- Author: Surendra Dara
Adult tomato bug (Cyrtopeltis modesta) on backyard tomato plant. See its slender, greenish body and needle-like mouthparts. (Photo by Jessie Altstatt, Goleta)
A homeowner in Goleta recently reported severe infestation and damage of tomatoes by the tomato bug, Cyrtopeltis modesta (Distant) in their home garden. It also appears that they have become more frequent in recent years. This article provides an overview of the pest and some management options.
Tomato bug also known as tomato suck bug belongs to the family Miridae in the order Hemiptera. Lygus bug and other plant bugs also belong to the same family. There seems to be some confusion in the description of C. modesta (Engytatus modestus) and without a good key, identification of related species such as C. tenuis, C. geniculata, and Dicyphus spp. can be complicated.

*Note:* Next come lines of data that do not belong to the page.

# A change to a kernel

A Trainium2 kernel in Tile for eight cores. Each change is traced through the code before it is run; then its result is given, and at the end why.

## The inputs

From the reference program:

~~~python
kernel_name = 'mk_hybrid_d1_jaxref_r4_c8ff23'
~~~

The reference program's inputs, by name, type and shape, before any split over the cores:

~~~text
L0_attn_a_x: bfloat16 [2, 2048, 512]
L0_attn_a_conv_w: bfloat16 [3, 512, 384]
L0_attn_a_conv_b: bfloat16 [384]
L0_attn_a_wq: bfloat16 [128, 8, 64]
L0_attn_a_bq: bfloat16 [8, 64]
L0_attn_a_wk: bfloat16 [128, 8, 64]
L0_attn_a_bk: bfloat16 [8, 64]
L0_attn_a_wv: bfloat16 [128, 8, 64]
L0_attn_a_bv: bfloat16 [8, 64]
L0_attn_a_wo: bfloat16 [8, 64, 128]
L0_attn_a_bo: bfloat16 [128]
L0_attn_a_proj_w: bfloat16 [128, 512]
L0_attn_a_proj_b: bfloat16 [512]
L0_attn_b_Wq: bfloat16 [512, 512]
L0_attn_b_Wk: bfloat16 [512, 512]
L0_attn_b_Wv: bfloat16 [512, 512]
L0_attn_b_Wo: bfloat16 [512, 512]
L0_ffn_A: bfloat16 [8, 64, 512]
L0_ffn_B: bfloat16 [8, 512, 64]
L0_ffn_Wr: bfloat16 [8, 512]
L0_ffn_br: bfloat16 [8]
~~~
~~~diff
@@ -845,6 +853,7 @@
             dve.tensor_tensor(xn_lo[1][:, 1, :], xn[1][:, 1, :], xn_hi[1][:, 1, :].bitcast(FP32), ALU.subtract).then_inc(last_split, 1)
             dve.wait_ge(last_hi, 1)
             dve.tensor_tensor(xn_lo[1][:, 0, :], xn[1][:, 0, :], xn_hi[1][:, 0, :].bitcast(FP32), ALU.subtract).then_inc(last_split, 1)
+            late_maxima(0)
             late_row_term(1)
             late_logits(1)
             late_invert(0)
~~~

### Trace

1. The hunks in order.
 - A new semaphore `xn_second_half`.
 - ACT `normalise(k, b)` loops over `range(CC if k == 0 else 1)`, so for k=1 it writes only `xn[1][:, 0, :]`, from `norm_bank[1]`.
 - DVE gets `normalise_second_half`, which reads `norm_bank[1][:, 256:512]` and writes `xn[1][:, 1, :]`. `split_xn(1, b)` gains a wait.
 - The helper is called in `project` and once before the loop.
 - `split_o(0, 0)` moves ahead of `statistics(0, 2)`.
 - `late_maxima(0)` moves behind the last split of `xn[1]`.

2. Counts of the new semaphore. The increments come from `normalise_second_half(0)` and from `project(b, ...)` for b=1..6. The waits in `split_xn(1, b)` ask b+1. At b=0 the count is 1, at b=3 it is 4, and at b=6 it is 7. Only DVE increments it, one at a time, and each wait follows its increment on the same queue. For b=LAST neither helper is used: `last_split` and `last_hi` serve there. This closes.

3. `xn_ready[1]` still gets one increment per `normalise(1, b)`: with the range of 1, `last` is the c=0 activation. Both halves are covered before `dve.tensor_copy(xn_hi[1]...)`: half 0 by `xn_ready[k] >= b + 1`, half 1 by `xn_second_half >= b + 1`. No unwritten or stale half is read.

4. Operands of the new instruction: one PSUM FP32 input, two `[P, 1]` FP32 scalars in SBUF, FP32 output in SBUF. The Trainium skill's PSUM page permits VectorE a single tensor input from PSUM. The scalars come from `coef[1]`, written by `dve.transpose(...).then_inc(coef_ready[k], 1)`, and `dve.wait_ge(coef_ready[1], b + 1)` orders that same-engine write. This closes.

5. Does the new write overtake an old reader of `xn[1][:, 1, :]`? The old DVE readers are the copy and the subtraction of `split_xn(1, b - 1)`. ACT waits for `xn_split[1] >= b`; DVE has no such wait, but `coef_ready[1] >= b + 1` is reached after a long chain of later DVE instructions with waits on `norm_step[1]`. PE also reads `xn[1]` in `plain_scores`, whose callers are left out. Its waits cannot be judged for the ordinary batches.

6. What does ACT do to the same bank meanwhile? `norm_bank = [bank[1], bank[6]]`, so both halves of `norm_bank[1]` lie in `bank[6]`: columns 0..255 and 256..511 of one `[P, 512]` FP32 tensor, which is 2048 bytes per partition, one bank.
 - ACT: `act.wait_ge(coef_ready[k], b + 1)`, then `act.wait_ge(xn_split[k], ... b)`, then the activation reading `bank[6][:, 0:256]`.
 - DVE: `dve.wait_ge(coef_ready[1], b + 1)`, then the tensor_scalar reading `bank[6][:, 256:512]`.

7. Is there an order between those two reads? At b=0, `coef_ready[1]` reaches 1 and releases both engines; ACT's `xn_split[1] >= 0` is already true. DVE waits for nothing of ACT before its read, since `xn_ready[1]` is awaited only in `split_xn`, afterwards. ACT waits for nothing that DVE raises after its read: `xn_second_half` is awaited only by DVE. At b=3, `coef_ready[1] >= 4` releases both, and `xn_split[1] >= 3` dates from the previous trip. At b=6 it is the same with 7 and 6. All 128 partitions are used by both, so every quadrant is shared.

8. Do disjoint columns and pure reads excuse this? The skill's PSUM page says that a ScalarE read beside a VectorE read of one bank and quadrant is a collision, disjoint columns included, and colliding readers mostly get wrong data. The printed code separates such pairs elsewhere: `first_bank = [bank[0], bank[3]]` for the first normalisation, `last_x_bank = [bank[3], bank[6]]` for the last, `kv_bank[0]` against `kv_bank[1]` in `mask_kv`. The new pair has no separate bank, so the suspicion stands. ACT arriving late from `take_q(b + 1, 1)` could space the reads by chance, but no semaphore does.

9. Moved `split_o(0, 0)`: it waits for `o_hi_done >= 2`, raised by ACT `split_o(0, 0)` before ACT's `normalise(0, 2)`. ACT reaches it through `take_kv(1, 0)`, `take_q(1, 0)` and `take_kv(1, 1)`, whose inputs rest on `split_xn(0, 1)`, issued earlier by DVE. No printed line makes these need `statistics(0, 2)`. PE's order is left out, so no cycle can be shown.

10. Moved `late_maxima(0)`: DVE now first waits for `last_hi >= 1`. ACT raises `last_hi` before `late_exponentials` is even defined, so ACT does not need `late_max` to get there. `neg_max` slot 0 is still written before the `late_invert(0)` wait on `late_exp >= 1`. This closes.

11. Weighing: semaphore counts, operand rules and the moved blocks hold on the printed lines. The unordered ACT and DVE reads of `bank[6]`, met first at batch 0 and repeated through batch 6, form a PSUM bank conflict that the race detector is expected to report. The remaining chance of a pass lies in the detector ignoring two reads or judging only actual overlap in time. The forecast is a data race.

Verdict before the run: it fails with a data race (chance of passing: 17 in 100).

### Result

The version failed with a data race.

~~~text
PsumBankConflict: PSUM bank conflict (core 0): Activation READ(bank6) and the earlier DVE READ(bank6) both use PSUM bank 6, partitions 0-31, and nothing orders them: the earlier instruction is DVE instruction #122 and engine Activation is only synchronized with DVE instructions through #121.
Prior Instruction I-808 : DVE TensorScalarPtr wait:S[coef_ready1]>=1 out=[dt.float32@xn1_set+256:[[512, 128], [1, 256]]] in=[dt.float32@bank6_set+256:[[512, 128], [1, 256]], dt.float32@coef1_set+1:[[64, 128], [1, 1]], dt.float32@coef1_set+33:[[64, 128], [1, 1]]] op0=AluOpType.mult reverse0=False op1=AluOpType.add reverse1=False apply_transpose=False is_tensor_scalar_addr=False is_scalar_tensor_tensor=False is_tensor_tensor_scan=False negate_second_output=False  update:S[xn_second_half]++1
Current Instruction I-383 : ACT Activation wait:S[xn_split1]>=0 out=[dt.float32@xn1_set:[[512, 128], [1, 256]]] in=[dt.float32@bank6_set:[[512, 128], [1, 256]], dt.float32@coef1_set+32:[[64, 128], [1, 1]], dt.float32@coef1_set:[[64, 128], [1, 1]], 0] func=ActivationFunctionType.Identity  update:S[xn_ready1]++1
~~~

Origin and distribution: Origin of C. modesta was not clear in literature, but Carvalho and Usinger (1960) referred to it as an American species while reporting a new species of Cyrtopeltis from Hawaii. Tomato bug is reported from Europe, South America, and North America and its related species from other parts of the world.
Biology and identification:
Adults are 7-8 mm or 0.25” long. Body is slender, pale and has a green or red tinge. Pronotum (shield like plate on the thorax) is narrow. Eyes are small. Wings are membranous, pale green or translucent. Nymphs look similar to adults, but without wings or with developing wing pads. There are four to five nymphal instars. Eggs are laid inside the petiole or the terminal shoots. Nymphs and adults actively feed.
Adult (above) and nymphal stages (below) of tomato bug. Nymphs can be seen with no wings or developing wing pads. (Photos by Jessie Altstatt, Goleta)
Nymphs and adults actively feed by inserting their piercing and sucking mouthparts in plant tissues and sucking the juices. Yellowish red rings develop around the stem as a result of feeding. These areas are corky and break easily leading to the dropping off of flowers or developing fruit. Tomato bugs are common in Central Valley and Southern California both in organic and conventional tomatoes. However, they are usually not a problem in large farms where pesticides are applied to manage major tomato pests. They can be a problem in home gardens and small farms where pesticide treatments are less common (Tom Turini, personal communication).
Damaged leaves and flower from tomato bug feeding. (Photo by Jessie Altstatt, Goleta)
There is no information available on natural enemies, pesticide treatments, or other management options specific to tomato bugs. Pesticides that are usually effective against lygus bugs (http://www.ipm.ucdavis.edu/PMG/r783301611.html) or stink bugs (http://www.ipm.ucdavis.edu/PMG/r783300211.html) in tomatoes can be effective against tomato bugs. Based on my research on other hemipterans, botanical insecticide/insect growth regulator – azadirachtin (especially against nymphal stages) and insect pathogenic fungi – Beauveria bassiana, Metarhizium brunneum (M. anisopliae), or Isaria fumosorosea (Paecilymyces fumosoroseus) can also be effective against tomato bugs. These could be good alternatives to chemical pesticides for home gardens.
Carvalho, J.C.M. and R. L. Usinger. 1960.New Species of Cyrtopeltis from the Hawaiian Islands with a Revised Key (Hemiptera: Miridae). Proc. Hawaiian Entomol. Soc. 17: 249-254.
Goula, M. and O. Alomar. 1994. Míridos (Heteroptera Miridae) de interés en el control integrado de plagas en el tomate. Guía para su identificación. Bol. San. Veg. Plagas 20: 131-143.
Letourneau, D. K. and B. Goldstein. 2001. Pest damage and arthropod community structure in organic vs. conventional tomato production in California. J. Appl. Ecol. 38: 557-570.
Swezey, O. H. 1925. Notes and Exhibitions (Sept. 4, 1924). Proc. Haw. Ent. Soc, 6:18.